Colonization, species invasion, deforestation, sugar cane plantations. The earth has been gravely mistreated since the illegal occupation of Hawai'i began over a century ago. In a habitat with no winter, no large predators and nitrogen-poor soil, so much existed tenuously. So much was erased, island by island.
Would you believe that, far above the bungalows, introduced black rats live on top of the highest mountains on Oahu?
My relationship with Mother Earth is the most important and inviolate part of my identity as a person of indigenous descent. Whether dwelling in the homeland of my ancestors or Hawaii, the land of the kānaka ʻōiwi, the ʻāina (Hawaiian for earth) and my love for her is the same.
I attempt to help heal the invasions, and usher renewal and return for the littlest things. If I volunteer to protect the old ways of the ingenious native Hawaiian aquaculture, it is still assisting that balance. More commonly, I assist in government wildlife conservation. Sometimes, I do this on my own in the wild, because my appetite proves too extreme for friends, casual hikers most of them.
This week it was with government. We were planting a species of Schidea, in the carnation family. The Army as a significant landowner and natural resources operation on the islands does a lot of this work, and actually supplied the government organization with these individuals, left. This tub rested on my back up the mountain in the Waianae (why-a-nye) Range, which forms the western side of Oahu. Our handful of volunteers ranged from a teenager to a septuagenarian. We all scrambled up the mountain adeptly.
The lowlands systems of the southern Hawaiian islands nearly all died a long time ago, which leaves only a few slivers of preserve to mourn them. Fortunately, the massive flanks of lost volcanoes form great chains of mountains, too extreme for intensive agriculture or development. Here, conservationists fight to halt the extinctions. Hawaii has lost dozens of bird species and over 110 species of plant.

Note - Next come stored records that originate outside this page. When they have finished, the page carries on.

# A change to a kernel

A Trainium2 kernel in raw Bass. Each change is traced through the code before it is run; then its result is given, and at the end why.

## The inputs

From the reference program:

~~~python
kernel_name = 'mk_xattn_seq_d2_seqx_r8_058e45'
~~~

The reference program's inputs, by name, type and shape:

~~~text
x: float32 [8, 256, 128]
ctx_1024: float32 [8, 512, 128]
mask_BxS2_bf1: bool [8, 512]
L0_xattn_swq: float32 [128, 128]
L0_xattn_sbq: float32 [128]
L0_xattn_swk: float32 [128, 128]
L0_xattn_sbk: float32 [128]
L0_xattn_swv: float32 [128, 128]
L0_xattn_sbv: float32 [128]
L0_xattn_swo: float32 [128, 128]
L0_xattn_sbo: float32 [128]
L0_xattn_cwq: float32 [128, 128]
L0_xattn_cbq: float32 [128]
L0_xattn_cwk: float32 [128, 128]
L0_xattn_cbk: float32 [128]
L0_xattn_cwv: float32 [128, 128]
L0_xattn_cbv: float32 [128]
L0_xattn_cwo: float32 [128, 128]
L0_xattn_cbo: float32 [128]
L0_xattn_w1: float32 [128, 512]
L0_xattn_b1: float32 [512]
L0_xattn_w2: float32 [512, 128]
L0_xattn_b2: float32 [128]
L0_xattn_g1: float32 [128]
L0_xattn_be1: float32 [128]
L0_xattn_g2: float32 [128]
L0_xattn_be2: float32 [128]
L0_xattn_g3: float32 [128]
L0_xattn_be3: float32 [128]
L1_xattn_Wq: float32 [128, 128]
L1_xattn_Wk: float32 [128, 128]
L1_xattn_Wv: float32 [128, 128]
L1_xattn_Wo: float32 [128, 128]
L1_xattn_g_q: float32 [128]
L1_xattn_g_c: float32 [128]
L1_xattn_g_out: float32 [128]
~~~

Up in the mountains, rats, cats, and feral pigs destroy native perennials and of course, the many unique birds from wetlands and shore which evolved without significant predators.
Here, to the right, you catch a glimpse of almost-what used to be, although it is not as pristine as appearances suggest. A state employee accompanying us (who gave me a much appreciated hour and a half ride to the site, and then back) said there were maybe three tiny habitats on the whole island where the forest was mostly intact, that is, without serious plant invasions. Even the tops of the mountains are commonly marked by invasive ironwood, eucalyptus trees from Australia, or guava or strawberry quava or Christmas berry. I have seen the rat bait on the very ridges. The view in this photo shows a forest scene better than most.
A previous journey had me resurrect the dead: a plant species which had gone extint in the wild over a decade ago. It was last seen up on the cliffs in 1997 where it was best accessed by helicopter. You can see it below. Ethically, I'm sworn to secrecy about its state and location to keep it protected.
Being the most geographically isolated civilization on earth, the Hawaiian islands sported extreme endemicism, meaning species that could only be found there, often to one of the individual 8 major islands only. In addition, some species, like the Scaevolas spread via waves across the equator and can be found in the Indian and Pacific.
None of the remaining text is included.